Las últimas dudas para completar la receta se referían al tipo de pescado a utilizar y al elemento que ejerciera de nexo de unión entre las partes.

El pescado habría de ser blanco, fragante y suave, y al mismo tiempo, con un ligero toque crujiente. Tal vez un lenguado o un gallo, fáciles de conseguir y manipular. Y en una cocción de dos tiempo, para potenciar la suavidad propia de su carne y acentuar el matiz crujiente de su exterior. Confitado y marcado, eso es!
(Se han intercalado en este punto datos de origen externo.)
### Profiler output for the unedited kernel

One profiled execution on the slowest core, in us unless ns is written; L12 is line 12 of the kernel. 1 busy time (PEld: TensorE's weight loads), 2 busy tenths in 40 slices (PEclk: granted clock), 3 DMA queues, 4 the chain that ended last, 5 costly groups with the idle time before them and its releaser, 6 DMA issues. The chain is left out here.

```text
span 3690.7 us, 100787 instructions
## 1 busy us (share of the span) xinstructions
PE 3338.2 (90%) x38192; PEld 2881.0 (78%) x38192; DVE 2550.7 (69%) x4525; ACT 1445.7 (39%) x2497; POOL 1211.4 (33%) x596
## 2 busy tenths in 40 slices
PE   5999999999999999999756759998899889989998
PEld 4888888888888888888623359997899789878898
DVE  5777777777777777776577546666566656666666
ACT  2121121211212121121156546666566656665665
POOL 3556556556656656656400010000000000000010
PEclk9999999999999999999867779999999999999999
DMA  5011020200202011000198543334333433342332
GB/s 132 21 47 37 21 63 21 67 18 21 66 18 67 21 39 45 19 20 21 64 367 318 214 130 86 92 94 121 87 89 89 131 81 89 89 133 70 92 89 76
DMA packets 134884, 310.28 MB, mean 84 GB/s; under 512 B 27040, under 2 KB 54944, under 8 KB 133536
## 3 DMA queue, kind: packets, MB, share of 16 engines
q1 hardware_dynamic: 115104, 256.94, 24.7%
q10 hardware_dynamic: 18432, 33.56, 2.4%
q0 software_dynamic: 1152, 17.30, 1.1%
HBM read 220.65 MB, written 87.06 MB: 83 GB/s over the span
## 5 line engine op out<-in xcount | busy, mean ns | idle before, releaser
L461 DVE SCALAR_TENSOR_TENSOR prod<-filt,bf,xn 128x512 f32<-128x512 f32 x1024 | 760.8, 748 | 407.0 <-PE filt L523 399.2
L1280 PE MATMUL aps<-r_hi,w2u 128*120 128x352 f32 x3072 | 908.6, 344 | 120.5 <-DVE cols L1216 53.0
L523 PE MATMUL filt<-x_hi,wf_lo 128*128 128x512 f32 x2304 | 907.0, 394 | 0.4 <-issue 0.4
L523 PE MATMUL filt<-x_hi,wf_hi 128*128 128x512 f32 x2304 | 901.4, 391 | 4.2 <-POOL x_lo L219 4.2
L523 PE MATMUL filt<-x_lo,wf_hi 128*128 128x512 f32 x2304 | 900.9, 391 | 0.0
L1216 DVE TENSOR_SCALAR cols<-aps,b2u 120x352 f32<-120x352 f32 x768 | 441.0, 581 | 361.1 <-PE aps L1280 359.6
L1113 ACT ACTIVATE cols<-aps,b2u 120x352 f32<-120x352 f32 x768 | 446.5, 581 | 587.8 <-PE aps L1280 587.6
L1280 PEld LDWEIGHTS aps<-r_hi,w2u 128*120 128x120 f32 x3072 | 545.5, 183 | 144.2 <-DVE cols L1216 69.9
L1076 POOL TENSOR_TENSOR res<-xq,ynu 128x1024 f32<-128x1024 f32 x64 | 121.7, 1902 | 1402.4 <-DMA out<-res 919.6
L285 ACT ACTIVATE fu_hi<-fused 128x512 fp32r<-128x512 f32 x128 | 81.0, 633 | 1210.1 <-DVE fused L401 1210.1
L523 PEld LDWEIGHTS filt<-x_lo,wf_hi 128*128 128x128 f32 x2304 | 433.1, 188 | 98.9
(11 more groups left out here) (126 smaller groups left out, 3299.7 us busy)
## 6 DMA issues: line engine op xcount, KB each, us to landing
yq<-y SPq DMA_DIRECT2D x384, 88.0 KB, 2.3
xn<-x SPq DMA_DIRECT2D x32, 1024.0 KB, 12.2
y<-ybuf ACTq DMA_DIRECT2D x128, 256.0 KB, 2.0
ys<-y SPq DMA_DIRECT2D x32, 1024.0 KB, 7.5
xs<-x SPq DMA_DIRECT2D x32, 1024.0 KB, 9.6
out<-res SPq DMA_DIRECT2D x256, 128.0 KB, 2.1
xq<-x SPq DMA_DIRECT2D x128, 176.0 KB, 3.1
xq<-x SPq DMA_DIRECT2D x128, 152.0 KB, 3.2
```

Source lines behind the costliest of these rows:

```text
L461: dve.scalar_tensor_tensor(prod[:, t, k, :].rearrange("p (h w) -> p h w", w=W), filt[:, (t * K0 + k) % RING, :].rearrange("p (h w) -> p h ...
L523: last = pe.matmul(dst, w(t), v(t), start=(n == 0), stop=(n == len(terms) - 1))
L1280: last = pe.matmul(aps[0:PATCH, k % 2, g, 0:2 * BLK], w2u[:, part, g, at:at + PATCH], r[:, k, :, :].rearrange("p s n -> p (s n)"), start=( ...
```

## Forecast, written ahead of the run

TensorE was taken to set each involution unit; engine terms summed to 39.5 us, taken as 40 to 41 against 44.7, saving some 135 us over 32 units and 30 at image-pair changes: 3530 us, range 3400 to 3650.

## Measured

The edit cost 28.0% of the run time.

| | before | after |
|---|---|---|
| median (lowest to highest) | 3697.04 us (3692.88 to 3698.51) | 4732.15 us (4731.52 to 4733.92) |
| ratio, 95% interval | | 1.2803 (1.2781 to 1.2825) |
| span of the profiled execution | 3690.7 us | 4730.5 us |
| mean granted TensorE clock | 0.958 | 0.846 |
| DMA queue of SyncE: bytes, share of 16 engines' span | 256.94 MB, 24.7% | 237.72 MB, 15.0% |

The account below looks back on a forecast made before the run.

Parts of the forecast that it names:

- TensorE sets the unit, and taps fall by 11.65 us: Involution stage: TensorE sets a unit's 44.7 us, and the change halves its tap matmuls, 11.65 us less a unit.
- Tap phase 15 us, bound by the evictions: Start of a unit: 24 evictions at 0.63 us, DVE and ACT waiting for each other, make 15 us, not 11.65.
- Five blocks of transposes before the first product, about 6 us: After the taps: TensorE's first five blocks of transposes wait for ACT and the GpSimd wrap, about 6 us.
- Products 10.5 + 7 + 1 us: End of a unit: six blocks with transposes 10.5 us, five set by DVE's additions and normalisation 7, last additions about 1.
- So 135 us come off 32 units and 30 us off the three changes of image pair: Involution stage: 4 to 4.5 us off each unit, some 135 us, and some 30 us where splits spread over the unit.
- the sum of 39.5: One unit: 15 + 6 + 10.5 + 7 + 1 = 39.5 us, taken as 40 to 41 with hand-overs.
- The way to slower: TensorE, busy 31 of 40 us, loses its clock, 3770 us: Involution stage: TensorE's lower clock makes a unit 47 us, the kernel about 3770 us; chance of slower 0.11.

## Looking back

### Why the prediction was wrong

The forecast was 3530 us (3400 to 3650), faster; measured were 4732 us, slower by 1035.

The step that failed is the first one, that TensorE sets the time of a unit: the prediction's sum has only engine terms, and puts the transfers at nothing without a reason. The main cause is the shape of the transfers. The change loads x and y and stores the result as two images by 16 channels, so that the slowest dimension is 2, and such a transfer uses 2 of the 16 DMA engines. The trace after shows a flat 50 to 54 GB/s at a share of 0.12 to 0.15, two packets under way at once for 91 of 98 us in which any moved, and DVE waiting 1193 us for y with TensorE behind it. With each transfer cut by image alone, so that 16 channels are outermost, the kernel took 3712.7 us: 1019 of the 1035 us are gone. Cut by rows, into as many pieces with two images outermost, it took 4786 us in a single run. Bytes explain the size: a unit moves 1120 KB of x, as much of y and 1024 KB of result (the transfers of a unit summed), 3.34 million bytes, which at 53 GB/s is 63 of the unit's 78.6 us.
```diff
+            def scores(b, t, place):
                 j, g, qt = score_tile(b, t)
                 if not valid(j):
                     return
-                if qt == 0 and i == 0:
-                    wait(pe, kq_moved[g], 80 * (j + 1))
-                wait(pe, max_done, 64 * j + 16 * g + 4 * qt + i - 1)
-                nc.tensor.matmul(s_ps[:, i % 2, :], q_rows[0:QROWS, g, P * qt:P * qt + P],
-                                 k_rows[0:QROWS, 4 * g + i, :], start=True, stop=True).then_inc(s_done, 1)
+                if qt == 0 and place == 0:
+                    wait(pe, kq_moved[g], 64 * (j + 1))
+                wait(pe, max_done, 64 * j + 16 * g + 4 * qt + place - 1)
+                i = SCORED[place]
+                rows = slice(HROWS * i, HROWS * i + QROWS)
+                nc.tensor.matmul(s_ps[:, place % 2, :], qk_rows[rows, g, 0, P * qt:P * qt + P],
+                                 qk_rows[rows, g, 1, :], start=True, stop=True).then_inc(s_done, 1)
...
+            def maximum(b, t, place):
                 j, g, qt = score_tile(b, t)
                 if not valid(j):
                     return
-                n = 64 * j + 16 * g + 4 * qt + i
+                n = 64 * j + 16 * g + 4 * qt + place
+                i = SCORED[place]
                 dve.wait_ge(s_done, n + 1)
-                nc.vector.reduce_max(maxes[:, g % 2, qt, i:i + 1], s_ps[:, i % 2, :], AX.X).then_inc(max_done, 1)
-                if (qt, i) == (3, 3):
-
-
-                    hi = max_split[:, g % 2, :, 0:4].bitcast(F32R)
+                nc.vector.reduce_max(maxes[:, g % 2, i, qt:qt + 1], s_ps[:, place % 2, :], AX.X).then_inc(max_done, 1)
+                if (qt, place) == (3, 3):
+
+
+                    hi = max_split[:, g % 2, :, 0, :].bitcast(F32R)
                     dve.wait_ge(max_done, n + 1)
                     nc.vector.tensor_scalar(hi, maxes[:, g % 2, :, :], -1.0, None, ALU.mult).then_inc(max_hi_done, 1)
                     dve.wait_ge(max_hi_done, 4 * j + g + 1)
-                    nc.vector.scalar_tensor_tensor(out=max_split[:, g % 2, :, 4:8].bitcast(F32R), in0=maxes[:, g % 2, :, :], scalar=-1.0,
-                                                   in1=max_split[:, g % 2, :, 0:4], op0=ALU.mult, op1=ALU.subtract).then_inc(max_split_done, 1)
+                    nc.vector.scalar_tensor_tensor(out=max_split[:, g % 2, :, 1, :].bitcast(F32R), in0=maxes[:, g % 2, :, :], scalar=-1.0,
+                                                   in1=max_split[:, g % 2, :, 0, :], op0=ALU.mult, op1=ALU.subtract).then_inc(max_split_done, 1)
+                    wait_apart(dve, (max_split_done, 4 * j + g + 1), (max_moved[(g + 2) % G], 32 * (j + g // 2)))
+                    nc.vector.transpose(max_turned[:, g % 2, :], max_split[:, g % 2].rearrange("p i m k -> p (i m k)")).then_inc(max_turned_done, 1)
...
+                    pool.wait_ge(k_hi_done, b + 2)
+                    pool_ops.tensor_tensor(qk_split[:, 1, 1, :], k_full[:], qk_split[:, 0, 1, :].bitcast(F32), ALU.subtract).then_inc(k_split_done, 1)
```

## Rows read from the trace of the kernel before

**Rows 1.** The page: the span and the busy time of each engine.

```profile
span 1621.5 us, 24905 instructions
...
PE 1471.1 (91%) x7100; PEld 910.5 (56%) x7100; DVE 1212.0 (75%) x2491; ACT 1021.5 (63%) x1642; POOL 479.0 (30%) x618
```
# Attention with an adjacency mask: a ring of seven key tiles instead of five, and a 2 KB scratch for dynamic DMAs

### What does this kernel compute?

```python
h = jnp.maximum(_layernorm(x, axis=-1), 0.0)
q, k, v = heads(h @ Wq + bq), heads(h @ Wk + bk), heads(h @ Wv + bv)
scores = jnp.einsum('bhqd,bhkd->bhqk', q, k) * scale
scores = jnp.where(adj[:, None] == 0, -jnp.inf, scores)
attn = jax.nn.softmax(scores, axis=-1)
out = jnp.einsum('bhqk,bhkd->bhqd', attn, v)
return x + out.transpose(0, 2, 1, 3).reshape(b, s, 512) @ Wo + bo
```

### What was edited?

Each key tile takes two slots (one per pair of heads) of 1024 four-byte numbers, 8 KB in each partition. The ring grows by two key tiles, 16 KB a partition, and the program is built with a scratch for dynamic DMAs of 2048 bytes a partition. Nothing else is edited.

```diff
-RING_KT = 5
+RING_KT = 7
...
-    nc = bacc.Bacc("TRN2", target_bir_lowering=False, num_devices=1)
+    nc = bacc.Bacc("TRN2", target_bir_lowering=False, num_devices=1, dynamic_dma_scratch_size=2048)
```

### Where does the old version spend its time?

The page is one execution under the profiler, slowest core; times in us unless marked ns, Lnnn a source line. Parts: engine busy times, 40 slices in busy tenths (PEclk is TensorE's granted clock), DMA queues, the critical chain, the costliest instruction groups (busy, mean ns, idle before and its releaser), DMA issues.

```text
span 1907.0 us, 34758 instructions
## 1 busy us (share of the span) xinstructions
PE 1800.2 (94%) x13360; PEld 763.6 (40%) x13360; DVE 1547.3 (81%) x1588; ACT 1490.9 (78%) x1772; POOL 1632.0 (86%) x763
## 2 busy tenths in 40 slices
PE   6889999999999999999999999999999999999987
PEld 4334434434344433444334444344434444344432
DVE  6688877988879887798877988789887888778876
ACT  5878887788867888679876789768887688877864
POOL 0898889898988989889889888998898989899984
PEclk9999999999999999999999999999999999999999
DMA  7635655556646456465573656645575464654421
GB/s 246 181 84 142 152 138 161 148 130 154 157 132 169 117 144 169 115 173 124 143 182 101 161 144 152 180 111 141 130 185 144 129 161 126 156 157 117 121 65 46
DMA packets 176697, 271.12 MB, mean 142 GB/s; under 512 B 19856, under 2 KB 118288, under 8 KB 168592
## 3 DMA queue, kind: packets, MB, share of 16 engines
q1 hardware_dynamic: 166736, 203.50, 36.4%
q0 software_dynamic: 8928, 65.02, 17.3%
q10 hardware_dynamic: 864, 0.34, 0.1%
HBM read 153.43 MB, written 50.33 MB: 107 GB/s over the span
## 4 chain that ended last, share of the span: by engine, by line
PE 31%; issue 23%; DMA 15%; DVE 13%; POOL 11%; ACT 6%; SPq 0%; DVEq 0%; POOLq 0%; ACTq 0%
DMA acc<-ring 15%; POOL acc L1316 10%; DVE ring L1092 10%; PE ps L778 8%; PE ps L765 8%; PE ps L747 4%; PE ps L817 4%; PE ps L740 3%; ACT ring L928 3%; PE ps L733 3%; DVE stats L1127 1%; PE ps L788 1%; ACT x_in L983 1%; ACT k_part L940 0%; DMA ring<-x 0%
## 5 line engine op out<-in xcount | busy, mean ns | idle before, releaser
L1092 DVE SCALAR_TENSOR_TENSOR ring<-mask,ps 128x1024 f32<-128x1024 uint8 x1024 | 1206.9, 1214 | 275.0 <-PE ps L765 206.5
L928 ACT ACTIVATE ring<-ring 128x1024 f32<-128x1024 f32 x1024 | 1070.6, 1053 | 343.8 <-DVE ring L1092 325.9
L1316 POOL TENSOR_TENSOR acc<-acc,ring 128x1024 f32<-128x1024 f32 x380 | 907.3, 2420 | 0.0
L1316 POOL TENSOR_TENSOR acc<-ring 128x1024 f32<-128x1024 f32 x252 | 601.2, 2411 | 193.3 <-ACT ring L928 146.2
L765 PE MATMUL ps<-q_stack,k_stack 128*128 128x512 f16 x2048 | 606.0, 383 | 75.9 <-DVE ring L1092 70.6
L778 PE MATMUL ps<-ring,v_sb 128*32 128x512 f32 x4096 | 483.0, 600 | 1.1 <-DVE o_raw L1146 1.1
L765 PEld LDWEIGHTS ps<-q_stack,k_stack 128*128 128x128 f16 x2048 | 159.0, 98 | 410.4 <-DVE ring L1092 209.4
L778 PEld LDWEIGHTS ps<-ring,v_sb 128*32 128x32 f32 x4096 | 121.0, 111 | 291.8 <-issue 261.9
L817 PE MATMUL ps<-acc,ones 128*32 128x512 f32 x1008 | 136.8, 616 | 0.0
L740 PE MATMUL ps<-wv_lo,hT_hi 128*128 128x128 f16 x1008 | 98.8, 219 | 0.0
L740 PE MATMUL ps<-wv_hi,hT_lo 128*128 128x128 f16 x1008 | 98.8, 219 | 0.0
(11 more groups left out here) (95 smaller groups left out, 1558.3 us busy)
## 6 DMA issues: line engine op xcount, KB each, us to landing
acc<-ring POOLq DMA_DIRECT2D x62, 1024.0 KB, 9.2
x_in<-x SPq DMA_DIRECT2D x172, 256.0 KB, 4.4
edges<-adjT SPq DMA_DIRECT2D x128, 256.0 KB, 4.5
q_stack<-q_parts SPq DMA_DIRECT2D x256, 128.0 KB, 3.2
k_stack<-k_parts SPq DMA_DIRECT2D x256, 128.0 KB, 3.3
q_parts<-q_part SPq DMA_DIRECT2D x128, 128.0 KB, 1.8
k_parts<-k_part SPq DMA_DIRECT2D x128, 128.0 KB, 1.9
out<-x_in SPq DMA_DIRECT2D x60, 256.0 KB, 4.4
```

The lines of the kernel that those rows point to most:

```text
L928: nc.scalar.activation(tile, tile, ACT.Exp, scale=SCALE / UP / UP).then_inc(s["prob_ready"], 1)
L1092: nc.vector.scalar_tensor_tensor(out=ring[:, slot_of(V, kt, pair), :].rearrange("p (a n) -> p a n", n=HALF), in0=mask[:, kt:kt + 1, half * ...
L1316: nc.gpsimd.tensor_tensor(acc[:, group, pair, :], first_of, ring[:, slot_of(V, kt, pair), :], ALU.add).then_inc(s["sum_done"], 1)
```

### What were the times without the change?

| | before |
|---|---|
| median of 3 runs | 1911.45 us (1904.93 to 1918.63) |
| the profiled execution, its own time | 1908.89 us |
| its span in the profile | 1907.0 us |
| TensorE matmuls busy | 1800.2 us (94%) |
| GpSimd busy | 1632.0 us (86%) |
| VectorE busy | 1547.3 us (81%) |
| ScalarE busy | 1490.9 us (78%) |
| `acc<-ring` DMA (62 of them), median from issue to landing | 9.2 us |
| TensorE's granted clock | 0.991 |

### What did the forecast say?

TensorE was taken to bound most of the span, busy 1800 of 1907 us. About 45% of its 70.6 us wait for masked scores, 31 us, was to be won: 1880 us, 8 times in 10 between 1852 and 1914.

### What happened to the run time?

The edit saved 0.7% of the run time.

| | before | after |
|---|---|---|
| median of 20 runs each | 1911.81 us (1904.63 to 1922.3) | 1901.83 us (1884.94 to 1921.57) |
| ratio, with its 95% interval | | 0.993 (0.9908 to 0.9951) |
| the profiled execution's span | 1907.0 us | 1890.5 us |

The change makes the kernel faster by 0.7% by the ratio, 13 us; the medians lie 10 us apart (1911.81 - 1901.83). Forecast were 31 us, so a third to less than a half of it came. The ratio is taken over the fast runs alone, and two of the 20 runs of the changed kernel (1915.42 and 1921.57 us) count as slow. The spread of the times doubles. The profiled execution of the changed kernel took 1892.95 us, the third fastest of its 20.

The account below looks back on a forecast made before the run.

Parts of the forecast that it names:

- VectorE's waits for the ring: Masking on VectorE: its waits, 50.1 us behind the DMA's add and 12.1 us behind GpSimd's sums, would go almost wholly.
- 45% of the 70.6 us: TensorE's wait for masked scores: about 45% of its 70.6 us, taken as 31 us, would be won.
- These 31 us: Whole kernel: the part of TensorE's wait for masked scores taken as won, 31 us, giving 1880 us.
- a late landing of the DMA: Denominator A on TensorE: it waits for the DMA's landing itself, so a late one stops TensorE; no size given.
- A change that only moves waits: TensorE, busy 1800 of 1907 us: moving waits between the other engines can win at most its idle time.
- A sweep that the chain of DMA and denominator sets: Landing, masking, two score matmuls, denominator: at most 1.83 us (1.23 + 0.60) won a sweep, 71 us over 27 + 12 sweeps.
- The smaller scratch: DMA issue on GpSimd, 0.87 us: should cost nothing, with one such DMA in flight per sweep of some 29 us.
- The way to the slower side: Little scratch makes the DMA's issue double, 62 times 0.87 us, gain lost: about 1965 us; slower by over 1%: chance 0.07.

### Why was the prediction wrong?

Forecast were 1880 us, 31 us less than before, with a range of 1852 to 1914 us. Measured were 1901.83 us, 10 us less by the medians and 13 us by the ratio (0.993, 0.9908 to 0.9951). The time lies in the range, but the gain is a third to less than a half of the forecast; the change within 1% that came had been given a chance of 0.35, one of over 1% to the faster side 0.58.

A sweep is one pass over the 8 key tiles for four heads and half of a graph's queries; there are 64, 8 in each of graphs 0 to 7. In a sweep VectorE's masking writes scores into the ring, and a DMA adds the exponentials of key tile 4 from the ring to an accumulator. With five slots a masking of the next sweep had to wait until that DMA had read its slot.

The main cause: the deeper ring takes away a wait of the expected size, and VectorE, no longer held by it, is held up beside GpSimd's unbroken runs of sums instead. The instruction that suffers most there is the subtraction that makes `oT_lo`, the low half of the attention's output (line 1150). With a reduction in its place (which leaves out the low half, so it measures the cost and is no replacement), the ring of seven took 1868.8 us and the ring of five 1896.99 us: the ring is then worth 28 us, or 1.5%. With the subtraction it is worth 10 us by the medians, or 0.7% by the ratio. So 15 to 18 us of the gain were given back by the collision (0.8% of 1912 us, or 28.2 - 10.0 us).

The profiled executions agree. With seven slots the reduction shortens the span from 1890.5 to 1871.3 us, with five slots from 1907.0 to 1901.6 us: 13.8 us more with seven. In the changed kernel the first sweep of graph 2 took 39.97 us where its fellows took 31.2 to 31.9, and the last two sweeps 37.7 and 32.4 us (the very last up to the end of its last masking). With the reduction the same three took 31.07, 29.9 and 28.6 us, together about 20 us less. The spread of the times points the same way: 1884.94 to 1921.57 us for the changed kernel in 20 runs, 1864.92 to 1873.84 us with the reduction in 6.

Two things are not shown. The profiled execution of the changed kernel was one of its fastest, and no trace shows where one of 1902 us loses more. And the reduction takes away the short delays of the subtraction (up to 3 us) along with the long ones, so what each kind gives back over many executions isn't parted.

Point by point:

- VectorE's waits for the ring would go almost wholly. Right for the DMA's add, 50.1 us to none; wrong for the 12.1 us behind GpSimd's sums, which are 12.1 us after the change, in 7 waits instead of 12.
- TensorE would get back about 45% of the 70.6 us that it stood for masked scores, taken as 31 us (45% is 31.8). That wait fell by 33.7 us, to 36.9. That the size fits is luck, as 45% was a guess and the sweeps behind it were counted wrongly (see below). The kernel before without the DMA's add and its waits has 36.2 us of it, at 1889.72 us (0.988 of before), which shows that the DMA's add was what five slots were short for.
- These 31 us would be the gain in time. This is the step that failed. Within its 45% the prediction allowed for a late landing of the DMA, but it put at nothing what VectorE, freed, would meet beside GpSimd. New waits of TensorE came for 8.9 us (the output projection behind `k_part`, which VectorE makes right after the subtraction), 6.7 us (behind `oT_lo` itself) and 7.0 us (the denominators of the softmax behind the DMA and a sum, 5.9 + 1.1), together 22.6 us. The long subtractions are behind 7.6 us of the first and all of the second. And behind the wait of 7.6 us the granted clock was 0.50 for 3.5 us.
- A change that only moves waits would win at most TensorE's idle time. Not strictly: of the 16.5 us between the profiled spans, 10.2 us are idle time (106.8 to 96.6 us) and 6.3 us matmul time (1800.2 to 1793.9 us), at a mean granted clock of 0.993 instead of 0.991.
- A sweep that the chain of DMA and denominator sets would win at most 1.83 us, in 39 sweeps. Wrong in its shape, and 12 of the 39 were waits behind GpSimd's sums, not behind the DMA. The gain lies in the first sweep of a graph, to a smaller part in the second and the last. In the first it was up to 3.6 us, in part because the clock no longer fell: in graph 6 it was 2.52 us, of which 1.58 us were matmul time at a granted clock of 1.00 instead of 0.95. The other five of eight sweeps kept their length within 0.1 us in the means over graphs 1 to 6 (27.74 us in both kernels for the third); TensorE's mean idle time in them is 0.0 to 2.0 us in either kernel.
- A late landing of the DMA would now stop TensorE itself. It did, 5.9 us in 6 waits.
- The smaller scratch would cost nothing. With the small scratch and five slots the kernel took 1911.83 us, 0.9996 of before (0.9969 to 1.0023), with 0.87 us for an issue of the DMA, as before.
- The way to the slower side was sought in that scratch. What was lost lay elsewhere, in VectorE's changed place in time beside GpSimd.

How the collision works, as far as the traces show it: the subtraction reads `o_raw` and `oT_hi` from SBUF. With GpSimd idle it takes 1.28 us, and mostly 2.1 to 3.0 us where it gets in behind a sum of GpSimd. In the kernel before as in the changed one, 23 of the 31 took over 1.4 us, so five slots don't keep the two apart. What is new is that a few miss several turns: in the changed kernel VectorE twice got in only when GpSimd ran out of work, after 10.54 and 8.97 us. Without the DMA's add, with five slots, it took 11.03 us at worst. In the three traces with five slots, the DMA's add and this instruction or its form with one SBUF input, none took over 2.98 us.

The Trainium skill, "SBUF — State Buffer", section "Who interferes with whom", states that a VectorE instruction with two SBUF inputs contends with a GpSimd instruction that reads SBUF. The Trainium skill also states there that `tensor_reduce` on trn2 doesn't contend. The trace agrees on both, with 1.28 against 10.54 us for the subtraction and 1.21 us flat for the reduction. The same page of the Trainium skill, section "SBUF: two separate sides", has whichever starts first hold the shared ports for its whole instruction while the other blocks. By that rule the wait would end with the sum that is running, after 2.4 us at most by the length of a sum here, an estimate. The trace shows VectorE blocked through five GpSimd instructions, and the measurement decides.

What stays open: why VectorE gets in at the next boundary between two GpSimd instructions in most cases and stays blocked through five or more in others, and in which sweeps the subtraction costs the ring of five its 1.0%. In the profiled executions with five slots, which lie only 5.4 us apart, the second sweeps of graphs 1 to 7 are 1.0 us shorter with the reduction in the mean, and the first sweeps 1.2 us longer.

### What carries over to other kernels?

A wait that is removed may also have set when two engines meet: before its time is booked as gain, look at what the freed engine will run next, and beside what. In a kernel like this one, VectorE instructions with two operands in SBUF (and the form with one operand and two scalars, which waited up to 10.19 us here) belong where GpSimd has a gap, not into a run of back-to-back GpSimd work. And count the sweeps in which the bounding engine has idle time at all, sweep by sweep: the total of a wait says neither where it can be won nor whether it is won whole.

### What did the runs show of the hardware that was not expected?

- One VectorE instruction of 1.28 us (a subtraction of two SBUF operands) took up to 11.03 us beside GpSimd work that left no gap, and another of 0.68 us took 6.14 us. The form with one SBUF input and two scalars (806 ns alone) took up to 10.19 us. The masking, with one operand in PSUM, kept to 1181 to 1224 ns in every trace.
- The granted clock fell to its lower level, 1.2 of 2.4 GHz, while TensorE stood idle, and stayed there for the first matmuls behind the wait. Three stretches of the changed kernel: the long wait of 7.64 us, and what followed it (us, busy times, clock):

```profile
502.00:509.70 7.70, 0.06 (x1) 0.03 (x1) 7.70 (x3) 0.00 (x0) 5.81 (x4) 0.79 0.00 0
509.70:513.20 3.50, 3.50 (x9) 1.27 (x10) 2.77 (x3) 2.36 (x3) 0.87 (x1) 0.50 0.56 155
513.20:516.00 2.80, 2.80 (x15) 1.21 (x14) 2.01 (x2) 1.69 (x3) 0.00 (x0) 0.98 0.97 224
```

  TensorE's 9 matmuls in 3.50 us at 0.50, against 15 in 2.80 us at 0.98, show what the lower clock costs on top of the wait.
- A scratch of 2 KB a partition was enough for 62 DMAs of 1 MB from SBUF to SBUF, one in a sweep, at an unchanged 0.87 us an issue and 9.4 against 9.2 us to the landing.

El tercer elemento habría de combinar partes comunes y complementarias de los otros dos; tal vez algo de grasa para suavizar y contrarrestar la acidez –las fresas no están en su momento más dulce-. Evidentemente, y habida cuenta mi re-inmersión lectora en la cocina francesa, esa grasa tenía que ser la mantequilla, como si de un lenguado Meunière se tratara. Además, ya que iba a confitar el pescado, porqué no hacerlo en mantequilla. Y, si para finalizar, la aromatizaremos con un toque terroso, tostado y crujiente de las almendras marconas –también presentes en el pesto– terminamos redondeando la preparación. Esto pinta bien, así que vamos pasando a la cocina.

Para el Pesto de Fresas:

  • 250 gramos de Fresas.
  • 30gramos de Almendras Marconas.
  • Un manojo de hojas de Albahaca fresca -unos 15 gramos-.
  • Un puñadito de Queso Parmigiano Regianounos 15 gramos– u otro queso de masa prensada y seco al gusto.
  • Un par de cucharadas de Aceite de Oliva Virgen Extra.
  • Sal y Pimienta –al gusto y con moderación-.

Para el Gallo confitado.

  • Un Gallo grande, Lliseria o Gallo del Norte –de unos 750 gramos– fileteado cuidadosamente, escamado y con su piel.
  • Medio kilo de Mantequiladependiendo del tamaño del recipiente de confitado-.
  • Una pizca de Estragónal gusto
  • Unos granos de Pimienta de Sichuan.

Para la Mantequilla de Almendras.

  • 50 gramos de Mantequilla en pomada –a temperatura ambiente-.
  • 15 gramos de Almendras Marconas.
  • Media cucharadita de Brandy o Cognac –al gusto y opcional-.
  • Sal y Pimientaal gusto y con moderación-.

Antes de seguir adelante.

Antes de iniciar la receta propiamente dicha hay dos preliminares fundamentales a abordar. El primero pasa por tostar las almendras en el horno volteándolas hasta que adquieran un bonito color dorado terroso. Para el segundo volvemos a necesitar del horno, esta vez a 50ºC –reales-. Tomamos el recipiente que hayamos elegido para confitar el pescado –deben de caber las porciones holgadamente-, colocamos la mantequilla junto con los aromas –estragón y pimienta de Sichuan, al gusto-, dejamos que se derrita muy despacio y alcance la temperatura de confitado.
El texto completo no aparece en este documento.